The newly constituted House Committee on Oversight and Accountability dedicated its first hearing of the 118th Congress on Feb. 1 to investigating fraud in the distribution of Federal COVID-19 relief funds, and committee leadership said that focus will continue down the road.
Committee Chairman James Comer, R-Ky., called for strong oversight of fraud stemming from three pieces of legislation featuring large-scale pandemic relief: the CARES Act, the Consolidated Appropriations Act, and the American Rescue Plan Act.
The committee’s hearing this week was colored by high-profile official reports of widespread fraud in some relief programs.

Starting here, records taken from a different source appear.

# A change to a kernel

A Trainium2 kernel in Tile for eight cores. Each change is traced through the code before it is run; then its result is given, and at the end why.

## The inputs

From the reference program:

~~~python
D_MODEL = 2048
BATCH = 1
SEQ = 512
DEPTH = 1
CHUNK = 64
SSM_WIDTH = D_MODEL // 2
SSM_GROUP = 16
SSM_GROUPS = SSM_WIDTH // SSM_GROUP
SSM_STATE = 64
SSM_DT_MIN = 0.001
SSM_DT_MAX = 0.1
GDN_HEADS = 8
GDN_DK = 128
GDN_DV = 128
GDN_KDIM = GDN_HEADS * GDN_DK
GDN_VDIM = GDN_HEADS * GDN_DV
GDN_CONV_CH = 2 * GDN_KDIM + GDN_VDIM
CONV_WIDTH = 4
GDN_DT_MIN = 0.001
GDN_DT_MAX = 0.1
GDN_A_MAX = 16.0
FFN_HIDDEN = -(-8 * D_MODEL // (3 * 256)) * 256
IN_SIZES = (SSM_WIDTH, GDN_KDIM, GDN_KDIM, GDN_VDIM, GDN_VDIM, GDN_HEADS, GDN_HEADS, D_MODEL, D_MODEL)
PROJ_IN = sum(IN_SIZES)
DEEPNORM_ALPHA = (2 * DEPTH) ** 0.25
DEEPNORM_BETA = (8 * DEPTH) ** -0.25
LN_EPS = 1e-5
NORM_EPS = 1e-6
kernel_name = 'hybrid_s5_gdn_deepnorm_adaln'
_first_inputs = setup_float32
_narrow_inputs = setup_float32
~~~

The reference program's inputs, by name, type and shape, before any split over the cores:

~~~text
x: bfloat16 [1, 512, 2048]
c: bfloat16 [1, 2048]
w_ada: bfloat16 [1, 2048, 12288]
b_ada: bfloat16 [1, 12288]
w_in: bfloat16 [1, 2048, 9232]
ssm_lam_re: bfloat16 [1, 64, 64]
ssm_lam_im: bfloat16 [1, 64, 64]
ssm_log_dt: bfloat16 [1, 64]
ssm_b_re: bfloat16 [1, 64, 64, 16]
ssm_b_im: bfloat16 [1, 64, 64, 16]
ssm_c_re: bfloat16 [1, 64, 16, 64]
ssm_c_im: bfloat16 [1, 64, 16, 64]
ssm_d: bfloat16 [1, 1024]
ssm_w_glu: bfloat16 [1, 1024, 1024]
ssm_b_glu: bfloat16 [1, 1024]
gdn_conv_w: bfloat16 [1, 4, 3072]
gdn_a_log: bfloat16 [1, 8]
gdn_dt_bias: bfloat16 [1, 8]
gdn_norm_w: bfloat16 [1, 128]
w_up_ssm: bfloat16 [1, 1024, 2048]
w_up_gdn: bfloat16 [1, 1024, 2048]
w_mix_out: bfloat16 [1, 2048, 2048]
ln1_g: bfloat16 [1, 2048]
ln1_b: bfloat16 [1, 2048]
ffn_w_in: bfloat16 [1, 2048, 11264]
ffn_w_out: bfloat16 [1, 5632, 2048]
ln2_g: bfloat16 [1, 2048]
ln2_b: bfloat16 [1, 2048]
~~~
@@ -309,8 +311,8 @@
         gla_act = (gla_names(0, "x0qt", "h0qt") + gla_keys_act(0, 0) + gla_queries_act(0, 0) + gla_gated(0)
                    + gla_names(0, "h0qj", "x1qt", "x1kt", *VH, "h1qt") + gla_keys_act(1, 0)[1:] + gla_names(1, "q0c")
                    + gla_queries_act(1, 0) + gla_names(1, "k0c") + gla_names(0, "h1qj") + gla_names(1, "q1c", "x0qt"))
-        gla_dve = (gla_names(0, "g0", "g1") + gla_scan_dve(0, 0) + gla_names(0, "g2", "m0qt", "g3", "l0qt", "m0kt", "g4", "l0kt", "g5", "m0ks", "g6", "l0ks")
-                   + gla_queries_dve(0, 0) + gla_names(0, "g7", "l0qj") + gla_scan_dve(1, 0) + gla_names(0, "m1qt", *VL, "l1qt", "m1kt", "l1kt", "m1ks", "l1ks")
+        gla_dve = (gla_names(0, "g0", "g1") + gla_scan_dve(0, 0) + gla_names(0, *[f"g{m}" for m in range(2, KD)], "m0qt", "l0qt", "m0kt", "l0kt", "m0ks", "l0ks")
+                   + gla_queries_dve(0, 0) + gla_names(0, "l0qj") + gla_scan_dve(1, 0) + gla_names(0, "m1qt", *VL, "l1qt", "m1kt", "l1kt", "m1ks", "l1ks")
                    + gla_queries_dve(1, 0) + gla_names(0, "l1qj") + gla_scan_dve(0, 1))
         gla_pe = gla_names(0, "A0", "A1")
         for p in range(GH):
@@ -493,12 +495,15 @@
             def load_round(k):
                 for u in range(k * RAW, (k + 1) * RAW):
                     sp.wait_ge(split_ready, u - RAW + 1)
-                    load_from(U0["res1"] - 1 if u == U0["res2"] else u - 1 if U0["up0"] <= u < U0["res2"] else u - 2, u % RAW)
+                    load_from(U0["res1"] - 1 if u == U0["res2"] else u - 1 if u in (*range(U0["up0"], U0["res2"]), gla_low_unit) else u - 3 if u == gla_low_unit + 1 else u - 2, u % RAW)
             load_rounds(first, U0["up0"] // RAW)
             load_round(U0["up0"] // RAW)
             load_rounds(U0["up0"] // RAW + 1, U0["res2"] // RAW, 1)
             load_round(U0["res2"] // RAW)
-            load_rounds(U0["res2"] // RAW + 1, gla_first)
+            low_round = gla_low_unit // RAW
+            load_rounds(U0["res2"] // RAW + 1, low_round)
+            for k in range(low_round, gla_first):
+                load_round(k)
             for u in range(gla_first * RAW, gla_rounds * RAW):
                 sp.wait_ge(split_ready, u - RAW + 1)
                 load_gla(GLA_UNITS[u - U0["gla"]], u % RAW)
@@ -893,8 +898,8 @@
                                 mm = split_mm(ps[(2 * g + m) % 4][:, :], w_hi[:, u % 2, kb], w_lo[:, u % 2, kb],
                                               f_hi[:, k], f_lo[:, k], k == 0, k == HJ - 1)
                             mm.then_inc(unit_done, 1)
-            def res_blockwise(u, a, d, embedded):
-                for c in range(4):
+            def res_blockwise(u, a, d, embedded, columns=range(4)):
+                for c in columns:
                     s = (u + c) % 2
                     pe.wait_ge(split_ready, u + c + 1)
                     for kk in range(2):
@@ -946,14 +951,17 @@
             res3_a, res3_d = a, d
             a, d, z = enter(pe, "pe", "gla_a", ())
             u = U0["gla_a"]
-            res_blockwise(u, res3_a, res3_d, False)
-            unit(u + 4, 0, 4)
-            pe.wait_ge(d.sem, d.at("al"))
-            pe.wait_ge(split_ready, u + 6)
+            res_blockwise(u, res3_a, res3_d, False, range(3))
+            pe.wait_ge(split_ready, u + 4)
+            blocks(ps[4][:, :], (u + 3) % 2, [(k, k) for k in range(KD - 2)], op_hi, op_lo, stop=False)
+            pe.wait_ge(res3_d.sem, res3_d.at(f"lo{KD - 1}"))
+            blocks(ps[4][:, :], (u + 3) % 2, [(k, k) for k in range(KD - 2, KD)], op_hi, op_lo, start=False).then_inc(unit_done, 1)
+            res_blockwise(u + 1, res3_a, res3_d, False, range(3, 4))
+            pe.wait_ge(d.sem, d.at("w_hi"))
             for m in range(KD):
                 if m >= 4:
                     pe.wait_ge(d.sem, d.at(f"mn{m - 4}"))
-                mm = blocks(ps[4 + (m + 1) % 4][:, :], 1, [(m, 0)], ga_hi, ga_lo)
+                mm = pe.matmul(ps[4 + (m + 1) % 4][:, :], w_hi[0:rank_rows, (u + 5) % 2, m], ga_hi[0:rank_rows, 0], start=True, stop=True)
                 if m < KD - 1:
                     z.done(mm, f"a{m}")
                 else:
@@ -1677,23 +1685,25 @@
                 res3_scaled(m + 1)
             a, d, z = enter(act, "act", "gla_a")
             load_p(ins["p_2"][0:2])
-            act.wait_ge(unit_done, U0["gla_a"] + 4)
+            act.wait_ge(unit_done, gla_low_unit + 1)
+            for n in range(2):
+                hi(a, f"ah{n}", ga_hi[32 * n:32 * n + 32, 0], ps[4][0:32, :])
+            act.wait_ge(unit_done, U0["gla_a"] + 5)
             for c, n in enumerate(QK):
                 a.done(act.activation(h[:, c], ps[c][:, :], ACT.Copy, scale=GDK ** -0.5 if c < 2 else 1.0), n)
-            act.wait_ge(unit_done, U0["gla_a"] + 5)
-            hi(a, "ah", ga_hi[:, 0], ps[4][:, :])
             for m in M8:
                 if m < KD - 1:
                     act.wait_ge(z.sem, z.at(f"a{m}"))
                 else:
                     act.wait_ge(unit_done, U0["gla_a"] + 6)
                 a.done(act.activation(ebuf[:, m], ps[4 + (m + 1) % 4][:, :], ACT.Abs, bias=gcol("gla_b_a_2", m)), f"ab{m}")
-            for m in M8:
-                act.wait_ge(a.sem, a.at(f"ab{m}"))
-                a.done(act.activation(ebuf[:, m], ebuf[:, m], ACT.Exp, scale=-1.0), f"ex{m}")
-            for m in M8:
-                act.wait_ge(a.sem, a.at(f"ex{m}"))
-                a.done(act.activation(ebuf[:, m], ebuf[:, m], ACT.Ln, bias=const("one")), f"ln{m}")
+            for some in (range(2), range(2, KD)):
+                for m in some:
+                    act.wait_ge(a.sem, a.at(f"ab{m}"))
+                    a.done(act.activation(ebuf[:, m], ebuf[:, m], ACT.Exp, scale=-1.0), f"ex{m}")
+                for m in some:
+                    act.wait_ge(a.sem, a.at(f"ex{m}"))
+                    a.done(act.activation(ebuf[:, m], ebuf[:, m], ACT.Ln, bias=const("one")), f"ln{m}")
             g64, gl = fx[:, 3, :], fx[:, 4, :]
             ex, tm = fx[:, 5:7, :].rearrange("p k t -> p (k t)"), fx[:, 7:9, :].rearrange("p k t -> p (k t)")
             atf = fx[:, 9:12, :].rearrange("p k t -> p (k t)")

Among those are a Government Accountability Office (GAO) report claiming that state unemployment insurance (UI) programs – run with assistance from the Labor Department (DOL) – during the pandemic dished out more than $60 billion in fraudulent payments.
Additionally, on Monday, the Pandemic Response Accountability Committee (PRAC) said it identified more than $5 billion in fraudulent loans issued by the Small Business Administration’s Paycheck Protection Program and the COVID-19 Economic Injury Disaster Loan program.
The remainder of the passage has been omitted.